Saturday, August 15, 2015

21





This last week has been one hell of a roller coaster. I've been up, down, twisted and sideways. The energies have been so high and the emotions are stirring up so many vibrations my brain has been in over load.

So many times we focus on something with the wrong reason. We think we are supposed to look back and remember the pain but forget that its that very pain that has forever changed us. Depressives like myself internalize everything. We have a very hard time reaching out and trusting people. 

For months I focused on the pain of my loss of Michele. I was looking only at what I no longer had and not at what she had so graciously given me. As I started looking at those wonderful gifts I at first felt shame for my behavior towards her now I just feel blessed. Looking at those gifts made me realize that I don't have to live my life in fear. I'm not obligated to do so and neither are you.

We pour so much great energies into the wrong things and wonder why we feel drained. Its the overload affect. The vibrations are so strong that it makes everything chaotic but beautiful. If I had poured my energy into the right things sooner maybe things would have been different. But that is one of those things that in the end it is what it is. I have it now and I'm running with it.

Where the road goes no body knows ;) That's the beauty of life. We are supposed to just sit back and enjoy the ride. Yes sometimes not having control can be scary but lets face it we don't have it anyways.

The only thing I can truly control is my response to something other than that its not in my hands. For so many years I have responded wrong. I hated because I lived in fear. I'm not good enough. Why is the world against me. Why am I so undeserving. All these stupid negative questions instead of asking the most important one. Why am I not loving myself? 

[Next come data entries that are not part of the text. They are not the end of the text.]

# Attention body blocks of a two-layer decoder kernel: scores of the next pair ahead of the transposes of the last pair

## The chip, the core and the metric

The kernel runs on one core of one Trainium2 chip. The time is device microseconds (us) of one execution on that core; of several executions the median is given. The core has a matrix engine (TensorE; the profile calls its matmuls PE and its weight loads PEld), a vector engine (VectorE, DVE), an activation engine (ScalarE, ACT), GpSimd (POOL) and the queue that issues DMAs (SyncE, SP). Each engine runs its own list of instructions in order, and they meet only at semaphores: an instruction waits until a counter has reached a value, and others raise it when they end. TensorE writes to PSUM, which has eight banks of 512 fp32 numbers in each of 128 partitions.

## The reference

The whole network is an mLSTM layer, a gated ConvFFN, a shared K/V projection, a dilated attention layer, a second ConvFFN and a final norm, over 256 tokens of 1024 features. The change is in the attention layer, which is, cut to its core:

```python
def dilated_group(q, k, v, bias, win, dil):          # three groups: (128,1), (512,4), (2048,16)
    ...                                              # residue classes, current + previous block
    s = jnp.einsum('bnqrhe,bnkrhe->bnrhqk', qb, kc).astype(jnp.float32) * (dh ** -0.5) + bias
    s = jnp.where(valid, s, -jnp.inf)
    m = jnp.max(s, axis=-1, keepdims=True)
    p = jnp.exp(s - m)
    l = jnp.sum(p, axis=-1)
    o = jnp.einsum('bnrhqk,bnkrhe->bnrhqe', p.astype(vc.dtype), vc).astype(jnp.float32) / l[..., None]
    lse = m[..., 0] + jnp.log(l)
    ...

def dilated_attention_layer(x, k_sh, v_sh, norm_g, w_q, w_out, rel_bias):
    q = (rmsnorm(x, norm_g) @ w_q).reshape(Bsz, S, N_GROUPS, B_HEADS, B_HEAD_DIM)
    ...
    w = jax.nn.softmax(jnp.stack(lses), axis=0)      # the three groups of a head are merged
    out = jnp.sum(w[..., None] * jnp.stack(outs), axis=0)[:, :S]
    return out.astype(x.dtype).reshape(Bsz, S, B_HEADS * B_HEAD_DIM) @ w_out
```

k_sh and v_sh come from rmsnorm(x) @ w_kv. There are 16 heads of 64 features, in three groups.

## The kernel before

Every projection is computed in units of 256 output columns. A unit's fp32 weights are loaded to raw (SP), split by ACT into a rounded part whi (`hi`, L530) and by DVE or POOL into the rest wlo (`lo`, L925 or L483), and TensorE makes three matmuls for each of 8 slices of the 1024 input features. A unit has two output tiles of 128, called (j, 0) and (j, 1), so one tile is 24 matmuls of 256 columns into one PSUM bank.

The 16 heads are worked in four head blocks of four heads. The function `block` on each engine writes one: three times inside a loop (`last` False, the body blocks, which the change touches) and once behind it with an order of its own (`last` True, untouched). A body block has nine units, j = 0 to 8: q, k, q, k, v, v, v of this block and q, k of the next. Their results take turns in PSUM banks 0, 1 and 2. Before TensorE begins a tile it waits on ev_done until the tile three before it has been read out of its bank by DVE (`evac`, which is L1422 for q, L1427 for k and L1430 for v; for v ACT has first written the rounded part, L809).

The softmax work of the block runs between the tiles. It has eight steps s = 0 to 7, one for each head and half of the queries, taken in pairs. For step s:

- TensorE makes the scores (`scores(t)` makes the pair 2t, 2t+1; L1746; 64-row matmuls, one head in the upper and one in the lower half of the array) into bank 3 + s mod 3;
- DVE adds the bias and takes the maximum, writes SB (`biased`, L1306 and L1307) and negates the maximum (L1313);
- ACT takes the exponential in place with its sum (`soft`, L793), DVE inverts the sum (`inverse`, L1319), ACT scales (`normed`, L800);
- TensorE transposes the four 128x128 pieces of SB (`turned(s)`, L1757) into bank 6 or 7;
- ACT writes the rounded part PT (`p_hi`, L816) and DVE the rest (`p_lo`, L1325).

When you look at the question from an internal view instead of an external one you start to realize you haven't been honoring your true self. I hurt people because of my selfishness and living a fear based life. Michele always was showing me who I really am and the best way I know to honor her is to be the person she knew me to be and better. 

Where this life is taking me is unknown nor cared about. I realize and understand I'm going to make more mistakes. I'm going to suffer other pain. However I know that they are all helping me to become the man Michele saw and the one Lisa see's. After all becoming truer to ourselves is why we are here.